Supreme Court says Florida can enforce law limiting felons from voting if they owe fines

Author: Dan Berman, CNN
Published:
Voting booth. (Credit: CBS New York)
(Credit: CBS New York)

The Supreme Court on Thursday said Florida can enforce a law barring ex-felons from voting if they still owe court fines or fees that they are unable to pay associated with their convictions.

The unsigned order likely means the law will be in effect for the November election, although the court did not declare the law to be unconstitutional or limit ongoing court challenges.

Liberal Justices Sonia Sotomayor, Ruth Bader Ginsburg and Elena Kagan dissented.

“This Court’s order prevents thousands of otherwise eligible voters from participating in Florida’s primary election simply because they are poor,” Sotomayor wrote in the dissent.

“This Court’s inaction continues a trend of condoning (disenfranchisement),” she added.

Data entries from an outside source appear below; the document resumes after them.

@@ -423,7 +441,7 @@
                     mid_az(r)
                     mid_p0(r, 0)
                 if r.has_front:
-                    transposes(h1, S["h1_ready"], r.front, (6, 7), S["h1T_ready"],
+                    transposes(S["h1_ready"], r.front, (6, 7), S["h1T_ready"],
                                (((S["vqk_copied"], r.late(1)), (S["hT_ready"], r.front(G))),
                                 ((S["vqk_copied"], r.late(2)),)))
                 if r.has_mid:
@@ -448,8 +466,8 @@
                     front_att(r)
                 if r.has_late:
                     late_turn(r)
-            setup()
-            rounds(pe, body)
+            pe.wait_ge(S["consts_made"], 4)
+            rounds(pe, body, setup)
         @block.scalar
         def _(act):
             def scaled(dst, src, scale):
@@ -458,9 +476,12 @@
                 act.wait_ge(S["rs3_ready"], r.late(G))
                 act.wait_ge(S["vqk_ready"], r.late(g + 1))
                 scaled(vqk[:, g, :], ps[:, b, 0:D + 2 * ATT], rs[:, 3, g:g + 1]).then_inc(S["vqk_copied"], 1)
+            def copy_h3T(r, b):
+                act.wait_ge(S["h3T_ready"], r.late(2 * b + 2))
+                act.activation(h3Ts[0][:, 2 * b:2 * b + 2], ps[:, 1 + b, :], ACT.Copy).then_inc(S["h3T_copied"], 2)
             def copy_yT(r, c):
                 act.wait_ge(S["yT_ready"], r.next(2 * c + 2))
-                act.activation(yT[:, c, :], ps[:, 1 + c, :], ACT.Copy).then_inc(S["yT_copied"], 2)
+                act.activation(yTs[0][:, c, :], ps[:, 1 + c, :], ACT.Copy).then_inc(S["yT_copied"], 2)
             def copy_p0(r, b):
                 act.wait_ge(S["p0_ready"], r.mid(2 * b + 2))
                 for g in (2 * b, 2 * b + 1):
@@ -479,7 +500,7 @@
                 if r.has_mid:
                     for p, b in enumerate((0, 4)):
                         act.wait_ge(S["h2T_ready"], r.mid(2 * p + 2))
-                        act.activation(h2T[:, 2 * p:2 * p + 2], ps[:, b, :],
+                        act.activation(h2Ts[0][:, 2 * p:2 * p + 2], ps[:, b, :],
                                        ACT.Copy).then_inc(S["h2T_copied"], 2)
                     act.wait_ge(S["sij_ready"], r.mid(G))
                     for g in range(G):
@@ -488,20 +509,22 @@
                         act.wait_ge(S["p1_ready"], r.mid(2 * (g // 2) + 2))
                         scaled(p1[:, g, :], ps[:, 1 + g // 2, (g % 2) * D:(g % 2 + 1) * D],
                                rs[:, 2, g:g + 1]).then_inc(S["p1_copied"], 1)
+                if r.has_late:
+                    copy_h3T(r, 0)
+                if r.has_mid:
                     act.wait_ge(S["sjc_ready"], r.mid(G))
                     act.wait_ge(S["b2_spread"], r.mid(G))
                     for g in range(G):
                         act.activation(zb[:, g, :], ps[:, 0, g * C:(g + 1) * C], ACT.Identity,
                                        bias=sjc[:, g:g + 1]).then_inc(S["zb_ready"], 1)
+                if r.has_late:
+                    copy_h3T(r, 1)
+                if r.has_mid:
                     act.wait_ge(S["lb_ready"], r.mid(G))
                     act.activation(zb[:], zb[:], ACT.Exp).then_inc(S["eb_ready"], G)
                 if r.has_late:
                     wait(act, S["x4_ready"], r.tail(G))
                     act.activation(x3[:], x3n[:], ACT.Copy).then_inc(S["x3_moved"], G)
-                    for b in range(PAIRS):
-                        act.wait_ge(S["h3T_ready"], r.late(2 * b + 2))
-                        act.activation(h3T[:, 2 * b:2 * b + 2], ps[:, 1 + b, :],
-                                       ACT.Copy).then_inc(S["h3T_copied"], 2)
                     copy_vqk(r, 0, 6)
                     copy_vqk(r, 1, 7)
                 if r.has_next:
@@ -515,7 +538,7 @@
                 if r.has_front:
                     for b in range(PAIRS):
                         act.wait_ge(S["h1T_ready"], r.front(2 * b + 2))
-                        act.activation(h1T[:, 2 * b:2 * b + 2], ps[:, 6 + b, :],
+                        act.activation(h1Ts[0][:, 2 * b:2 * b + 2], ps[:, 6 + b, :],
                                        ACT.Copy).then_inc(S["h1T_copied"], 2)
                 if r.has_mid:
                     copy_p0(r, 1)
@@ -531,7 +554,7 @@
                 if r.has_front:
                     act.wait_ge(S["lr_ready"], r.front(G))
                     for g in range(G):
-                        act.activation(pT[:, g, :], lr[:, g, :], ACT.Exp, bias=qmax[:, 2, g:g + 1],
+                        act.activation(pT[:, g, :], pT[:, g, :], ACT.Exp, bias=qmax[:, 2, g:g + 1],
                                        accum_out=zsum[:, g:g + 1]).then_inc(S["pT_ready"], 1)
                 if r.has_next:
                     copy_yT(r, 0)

Convicted felons in Florida had their voting rights restored with a constitutional amendment passed in November 2018. Amendment 4, which allowed convicted felons who complete “all terms of sentence” the right to vote, passed with nearly 65% of the vote, exceeding the 60% threshold required.

After Amendment 4 went into effect in January 2019, the GOP-led Florida legislature passed, and Republican Gov. Ron DeSantis signed, a bill that clarified “all terms of sentence” to include legal financial obligations such as fines, fees and restitution.

The fees and fines that felons are ordered to pay are wide-ranging but significantly high for an individual leaving prison, especially if they’re unemployed. They can range from a couple hundred to tens of thousands of dollars, Lisa Foster, the co-director of the Fines and Fees Justice Center, a group that aims to eliminate fees in the US justice system, has told CNN. And in Florida, all the court charges that are unpaid after 90 days are referred to private debt collectors, who are allowed to add up to a 40% surcharge on the unpaid court debt, according to the Brennan Center.

This story is breaking and will be updated.